Ernest Hemingway once said that all of American literature comes from Mark Twain’s The Adventures of Huckleberry Finn. After reading David Joy’s first novel, Where All Light Tends to Go, that notion doesn’t seem too far from the truth. This coming of age story, set in the impoverished mountain communities of Western North Carolina, has all of the dark violence of Huck as well as Huck’s vernacular voice, sense of fatality, and hints of heart-felt innocence.
David Joy accepts but then bats away such comparisons.

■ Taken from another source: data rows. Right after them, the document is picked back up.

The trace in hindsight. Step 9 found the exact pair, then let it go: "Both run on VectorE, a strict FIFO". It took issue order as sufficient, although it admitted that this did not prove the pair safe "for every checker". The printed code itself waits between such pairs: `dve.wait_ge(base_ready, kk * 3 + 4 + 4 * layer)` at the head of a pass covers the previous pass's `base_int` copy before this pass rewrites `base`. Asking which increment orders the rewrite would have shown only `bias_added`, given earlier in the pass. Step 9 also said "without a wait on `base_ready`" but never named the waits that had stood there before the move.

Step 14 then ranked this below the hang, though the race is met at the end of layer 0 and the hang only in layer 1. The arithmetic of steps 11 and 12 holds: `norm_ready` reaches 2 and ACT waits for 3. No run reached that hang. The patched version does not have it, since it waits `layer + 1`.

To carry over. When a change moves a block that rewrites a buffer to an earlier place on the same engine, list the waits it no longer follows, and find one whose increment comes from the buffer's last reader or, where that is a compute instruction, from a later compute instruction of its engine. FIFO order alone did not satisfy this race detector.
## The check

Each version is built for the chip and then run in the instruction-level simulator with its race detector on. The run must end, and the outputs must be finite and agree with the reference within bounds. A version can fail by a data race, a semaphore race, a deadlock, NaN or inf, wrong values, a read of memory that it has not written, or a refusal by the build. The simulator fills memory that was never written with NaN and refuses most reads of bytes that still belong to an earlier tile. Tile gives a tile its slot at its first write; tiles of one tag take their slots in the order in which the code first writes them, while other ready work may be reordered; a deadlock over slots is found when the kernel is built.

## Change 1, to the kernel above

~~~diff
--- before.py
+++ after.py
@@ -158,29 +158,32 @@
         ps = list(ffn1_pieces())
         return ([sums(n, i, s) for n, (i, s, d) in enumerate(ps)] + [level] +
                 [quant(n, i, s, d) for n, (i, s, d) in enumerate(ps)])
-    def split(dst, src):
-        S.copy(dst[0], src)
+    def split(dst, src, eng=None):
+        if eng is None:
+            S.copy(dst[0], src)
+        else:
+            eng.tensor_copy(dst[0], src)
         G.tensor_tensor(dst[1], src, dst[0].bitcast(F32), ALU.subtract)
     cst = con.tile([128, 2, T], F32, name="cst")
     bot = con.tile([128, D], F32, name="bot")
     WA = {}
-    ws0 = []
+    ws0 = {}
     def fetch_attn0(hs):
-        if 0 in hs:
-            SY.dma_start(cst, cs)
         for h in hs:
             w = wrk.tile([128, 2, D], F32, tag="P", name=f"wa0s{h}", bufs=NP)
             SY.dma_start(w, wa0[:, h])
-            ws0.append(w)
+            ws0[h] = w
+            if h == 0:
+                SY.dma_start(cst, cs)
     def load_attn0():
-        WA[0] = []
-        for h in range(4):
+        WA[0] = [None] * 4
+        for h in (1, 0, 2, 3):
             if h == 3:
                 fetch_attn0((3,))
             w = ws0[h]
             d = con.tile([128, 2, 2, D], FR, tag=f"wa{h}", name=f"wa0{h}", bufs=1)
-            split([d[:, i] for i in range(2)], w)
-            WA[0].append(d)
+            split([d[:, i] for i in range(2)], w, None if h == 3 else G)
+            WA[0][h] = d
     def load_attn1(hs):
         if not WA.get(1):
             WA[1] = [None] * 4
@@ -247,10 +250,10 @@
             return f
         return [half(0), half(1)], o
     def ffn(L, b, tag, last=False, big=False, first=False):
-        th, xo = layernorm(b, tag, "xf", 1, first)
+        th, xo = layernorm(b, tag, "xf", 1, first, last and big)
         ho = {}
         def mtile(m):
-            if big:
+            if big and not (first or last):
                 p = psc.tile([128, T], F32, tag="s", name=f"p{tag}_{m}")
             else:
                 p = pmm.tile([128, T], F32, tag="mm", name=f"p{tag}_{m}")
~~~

“Twain,” Joy says, “is significant to every writer coming out of the South.” But Joy is more likely to invoke the memories of his friends growing up and dying on the streets of Charlotte or to point to the tragic visions of Cormac McCarthy or Daniel Woodrell. “I kept reading the opening chapter of Tomato Red over and over because I wanted to know how Woodrell did it,” says Joy. “I was fascinated by the propulsion of Woodrell’s scenes and writing. When I was writing Where All Light Tends to Go, the hope was to create that type of pacing.”
Joy’s novel opens with the novel’s protagonist, Jacob McNeely, a high school dropout, watching his ex-girlfriend, Maggie, leave the local high school’s graduation ceremony. The action of the novel is compressed into a mere three weeks, and the events are as heated and sticky as a mountain summer’s dog days. McNeely feels the weight of his drug-dealing family as a burden that pins him to a life of crime: “I’d thought my life was chosen,” McNeely narrates. In a community of poverty, where, without a job, people must struggle to escape their circumstances, McNeely’s own impoverished options mirror the bleakness of the world he feels he’s inherited. The twins of family and fate play significant roles in the novel, obliterating McNeely’s ability to see a gleam of a future.
Glimmers do work their way into McNeely’s life. His romance with Maggie is reignited. His strung-out mother is hospitalized, just long enough to stabilize. In a powerful scene, McNeely finds her in a pensive moment, riveted by a painting (a kind of Thomas Cole for the roadside flea market set) whose symbolism radiates through to the novel’s conclusion. As Joy explains, “She has some sort of medicated lucidity about her”—enough to suggest she yearns to “make better choices and be what she always should have been” to Jacob. But the door closes on this possibility, narrowing McNeely’s options.
Those options include big bets on a gal and a gun—the gun, ironically, of the law. Or the final ending for us all, the hint of the title. McNeely flirts with a death wish throughout the novel. “Jacob doesn’t have many choices,” Joy says. “Without choices, death is a viable option.” Joy bases this philosophy on experience; he mentions several friends who have committed suicide. “The hardest thing for me to write was hope,” Joy explains. “When I look into the world and see people I know, they don’t have hope. Death’s the out.”
But Joy can turn bleakness into a song. Music is a constant in the novel, and Joy claims that Townes Van Zandt’s “Rex’s Blues” was part of the genesis of capturing McNeely’s voice. “That song,” Joy says, “is this novel.” There are lyrical moments—a hospital scene, the scene between McNeely and his mother after her release from the psych ward of the hospital—threaded through to illuminate the gloom, even if the overall effect is no more than a firefly’s in the entirety of a meadow. And the ending is nothing but a dream of lyricism, a coming together of key images and symbols, where the “grit” of the protagonist manifests itself in an act of bravery. With McNeely’s world having fallen to pieces, his hope shifts to Maggie.
Notwithstanding the violence and the hopelessness of the events, Joy grins and says, “It’s the feel good book of the year!” The story may not leave the reader with a radiant glow of good cheer, but the writing and pacing of Joy’s novel will compel every reader toward that point where all light tends to go.
J. W. Bonner teaches in the Humanities Department at Asheville School in Asheville, North Carolina.